ABSTRACT Autophagy is used by all cells to deliver cytoplasmic material to the lysosome for degradation. Significantly, autophagy has been implicated in several human diseases, including inflammatory disorders, cancer and neurodegeneration. Most of what we know about the regulation of autophagy is based on pioneering studies in yeast that defined the core autophagy machinery, but recent studies have revealed that autophagy has unique regulatory mechanisms in higher animals. Our hypothesis is that the regulation of autophagy in multicellular animals involves unknown mechanisms that integrate with known autophagy pathways. In support of our hypothesis, we recently identified previously uncharacterized genes encoding members of the solute transporter (SLC) family that are required for autophagy during salivary gland developmentally programmed cell death, including CG11665/hermes and CG5805. Significantly, hermes encodes a pyruvate transporter that is required for autophagy during salivary gland degradation. hermes mutant salivary glands have elevated mTOR signaling, and decreased mTOR function suppresses the hermes salivary gland phenotype. CG5805 encodes a putative mitochondrial amino acid transporter that is also required for autophagy in salivary glands. Our data suggests that the CG5805 and hermes salivary gland phenotypes are related, possibly through nutrient sensing mechanisms. In addition, hermes mutants have phenotypes suggesting the that these transporters may function in the regulation of autophagy in adult intestine stem cells. Our goal is to characterize the role of these SLCs in autophagy, cell health and death during development and adulthood. Here we propose to: (1) determine how Hermes regulates autophagy during development, (2) investigate CG5805 and its relationship to hermes and autophagy, and (3) characterize the role of transporters and autophagy in adult stem cell and intestine health. The association of autophagy with age-associated disorders illustrates the importance of investigating the relationship between autophagy, cell and animal health.

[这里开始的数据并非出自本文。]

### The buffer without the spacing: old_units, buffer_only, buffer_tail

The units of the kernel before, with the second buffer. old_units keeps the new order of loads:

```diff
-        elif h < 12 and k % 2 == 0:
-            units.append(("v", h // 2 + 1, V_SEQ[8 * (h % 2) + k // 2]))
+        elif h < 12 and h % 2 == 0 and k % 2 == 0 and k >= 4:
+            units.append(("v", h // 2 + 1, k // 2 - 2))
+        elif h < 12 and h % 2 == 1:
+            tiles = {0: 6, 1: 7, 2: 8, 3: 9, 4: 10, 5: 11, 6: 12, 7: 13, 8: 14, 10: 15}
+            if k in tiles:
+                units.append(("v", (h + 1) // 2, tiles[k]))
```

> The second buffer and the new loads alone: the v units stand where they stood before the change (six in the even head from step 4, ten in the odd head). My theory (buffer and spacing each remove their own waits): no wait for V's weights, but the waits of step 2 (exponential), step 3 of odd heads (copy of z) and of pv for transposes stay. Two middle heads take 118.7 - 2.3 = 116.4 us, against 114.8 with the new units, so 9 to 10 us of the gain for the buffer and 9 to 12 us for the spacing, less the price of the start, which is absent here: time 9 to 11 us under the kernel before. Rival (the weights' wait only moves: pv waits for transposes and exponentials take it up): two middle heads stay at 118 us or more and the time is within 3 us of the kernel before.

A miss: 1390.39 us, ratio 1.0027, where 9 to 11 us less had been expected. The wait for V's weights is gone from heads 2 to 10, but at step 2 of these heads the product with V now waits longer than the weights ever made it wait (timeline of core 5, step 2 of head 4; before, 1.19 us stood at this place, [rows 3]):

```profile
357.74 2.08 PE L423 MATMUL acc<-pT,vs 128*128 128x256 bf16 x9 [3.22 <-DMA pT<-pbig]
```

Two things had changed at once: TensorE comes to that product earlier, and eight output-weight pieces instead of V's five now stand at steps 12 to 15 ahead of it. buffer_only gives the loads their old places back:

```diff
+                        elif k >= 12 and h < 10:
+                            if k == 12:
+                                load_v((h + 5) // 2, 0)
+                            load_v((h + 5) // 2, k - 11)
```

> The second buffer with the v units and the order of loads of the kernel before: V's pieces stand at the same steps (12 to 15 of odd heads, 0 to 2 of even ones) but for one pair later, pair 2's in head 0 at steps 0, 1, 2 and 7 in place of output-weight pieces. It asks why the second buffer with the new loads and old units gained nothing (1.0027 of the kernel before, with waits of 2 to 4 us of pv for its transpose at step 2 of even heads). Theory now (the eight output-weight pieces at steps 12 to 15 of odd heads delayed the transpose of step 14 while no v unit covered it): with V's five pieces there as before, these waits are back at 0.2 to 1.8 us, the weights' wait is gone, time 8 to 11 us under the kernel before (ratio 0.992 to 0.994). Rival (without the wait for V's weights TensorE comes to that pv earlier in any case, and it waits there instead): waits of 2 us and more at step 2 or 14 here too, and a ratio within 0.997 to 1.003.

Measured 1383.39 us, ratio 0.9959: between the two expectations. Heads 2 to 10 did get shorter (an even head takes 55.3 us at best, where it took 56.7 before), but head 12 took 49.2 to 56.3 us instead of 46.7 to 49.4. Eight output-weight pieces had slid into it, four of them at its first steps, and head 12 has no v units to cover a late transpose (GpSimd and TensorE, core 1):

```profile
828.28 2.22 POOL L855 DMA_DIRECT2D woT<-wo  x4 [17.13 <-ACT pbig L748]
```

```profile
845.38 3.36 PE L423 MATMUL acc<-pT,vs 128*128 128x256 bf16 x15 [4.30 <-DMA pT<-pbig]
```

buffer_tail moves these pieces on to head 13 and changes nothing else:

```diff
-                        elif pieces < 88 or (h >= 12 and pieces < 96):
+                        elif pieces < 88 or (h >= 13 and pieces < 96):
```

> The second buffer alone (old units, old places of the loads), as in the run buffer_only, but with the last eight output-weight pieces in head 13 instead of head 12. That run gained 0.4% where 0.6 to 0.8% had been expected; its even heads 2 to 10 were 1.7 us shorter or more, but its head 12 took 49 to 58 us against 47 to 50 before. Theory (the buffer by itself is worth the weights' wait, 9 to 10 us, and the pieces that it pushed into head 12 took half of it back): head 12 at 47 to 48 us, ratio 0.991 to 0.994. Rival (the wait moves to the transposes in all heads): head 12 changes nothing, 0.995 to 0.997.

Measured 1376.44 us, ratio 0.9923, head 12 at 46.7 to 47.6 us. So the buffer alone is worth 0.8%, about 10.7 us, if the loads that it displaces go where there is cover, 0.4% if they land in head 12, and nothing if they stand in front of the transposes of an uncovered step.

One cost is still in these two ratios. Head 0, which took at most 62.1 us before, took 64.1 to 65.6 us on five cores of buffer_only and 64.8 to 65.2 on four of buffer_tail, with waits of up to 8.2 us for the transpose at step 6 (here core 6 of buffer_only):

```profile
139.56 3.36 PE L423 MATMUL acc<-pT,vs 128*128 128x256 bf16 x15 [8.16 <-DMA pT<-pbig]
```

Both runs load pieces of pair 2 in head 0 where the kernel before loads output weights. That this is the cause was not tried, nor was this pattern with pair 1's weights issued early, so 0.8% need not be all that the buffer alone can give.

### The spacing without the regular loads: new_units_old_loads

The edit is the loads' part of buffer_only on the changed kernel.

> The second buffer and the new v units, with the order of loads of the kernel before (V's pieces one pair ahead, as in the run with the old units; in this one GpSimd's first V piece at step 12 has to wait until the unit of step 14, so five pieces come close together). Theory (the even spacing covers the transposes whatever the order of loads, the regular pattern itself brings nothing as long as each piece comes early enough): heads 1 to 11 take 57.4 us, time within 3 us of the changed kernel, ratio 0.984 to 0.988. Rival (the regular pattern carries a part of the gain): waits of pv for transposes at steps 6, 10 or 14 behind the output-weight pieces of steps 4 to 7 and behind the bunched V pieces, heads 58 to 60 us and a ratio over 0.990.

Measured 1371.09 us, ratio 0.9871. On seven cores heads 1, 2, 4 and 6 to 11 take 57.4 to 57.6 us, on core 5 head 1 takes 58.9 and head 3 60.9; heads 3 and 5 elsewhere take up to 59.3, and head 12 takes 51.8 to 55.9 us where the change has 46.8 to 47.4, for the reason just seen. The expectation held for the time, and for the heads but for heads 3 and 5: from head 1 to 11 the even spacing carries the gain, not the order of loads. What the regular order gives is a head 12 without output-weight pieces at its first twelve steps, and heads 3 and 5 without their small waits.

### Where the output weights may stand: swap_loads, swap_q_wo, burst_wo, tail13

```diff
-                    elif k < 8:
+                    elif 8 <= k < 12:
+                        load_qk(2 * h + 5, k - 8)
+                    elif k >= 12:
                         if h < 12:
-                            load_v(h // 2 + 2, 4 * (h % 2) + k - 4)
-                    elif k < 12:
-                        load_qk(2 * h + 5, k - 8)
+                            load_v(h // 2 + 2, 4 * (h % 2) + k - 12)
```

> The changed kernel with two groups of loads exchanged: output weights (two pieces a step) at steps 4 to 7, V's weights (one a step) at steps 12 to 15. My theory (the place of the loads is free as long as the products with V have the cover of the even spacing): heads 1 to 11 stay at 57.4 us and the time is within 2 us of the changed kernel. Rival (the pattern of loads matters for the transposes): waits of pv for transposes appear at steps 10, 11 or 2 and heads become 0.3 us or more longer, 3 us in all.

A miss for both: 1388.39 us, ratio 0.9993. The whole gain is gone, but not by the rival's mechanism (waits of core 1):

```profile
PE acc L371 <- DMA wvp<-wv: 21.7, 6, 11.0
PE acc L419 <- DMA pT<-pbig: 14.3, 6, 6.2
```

抽象的所有细胞都使用自噬将细胞质材料传递到溶酶体以降解。值得注意的是，自噬已与几种人类疾病有关，包括炎症疾病，癌症和神经退行性。我们对监管的大多数自噬是基于定义核心自噬机械的酵母的开创性研究，但是最近的研究表明，自噬具有较高的独特调节机制动物。我们的假设是多细胞动物中自噬的调节涉及与已知的自噬途径集成的未知机制。支持我们假设，我们最近确定了以前未表征的基因编码的基因唾液腺中自噬所需的溶质转运蛋白（SLC）家族开发编程的细胞死亡，包括CG11665/HERMES和CG5805。显著地，爱马仕（Hermes 降解。爱马仕突变体唾液腺具有升高的MTOR信号传导，并减少 MTOR功能抑制爱马仕唾液腺表型。 CG5805编码推定的线粒体氨基酸转运蛋白也是唾液腺中自噬所必需的。我们的数据表明CG5805和HERMES唾液腺表型是相关的，可能是通过营养感应机制。此外，爱马仕突变体具有表型暗示这些转运蛋白可以在成年肠茎自噬调节中起作用细胞。我们的目标是表征这些SLC在自噬，细胞健康和死亡中的作用在发展和成年期间。在这里我们建议：（1）确定爱马仕如何调节开发过程中的自噬，（2）调查CG5805及其与爱马仕的关系自噬，（3）表征转运蛋白和自噬在成年干细胞中的作用，肠道健康。自噬与年龄相关疾病的关联说明了研究自噬，细胞和动物健康之间关系的重要性。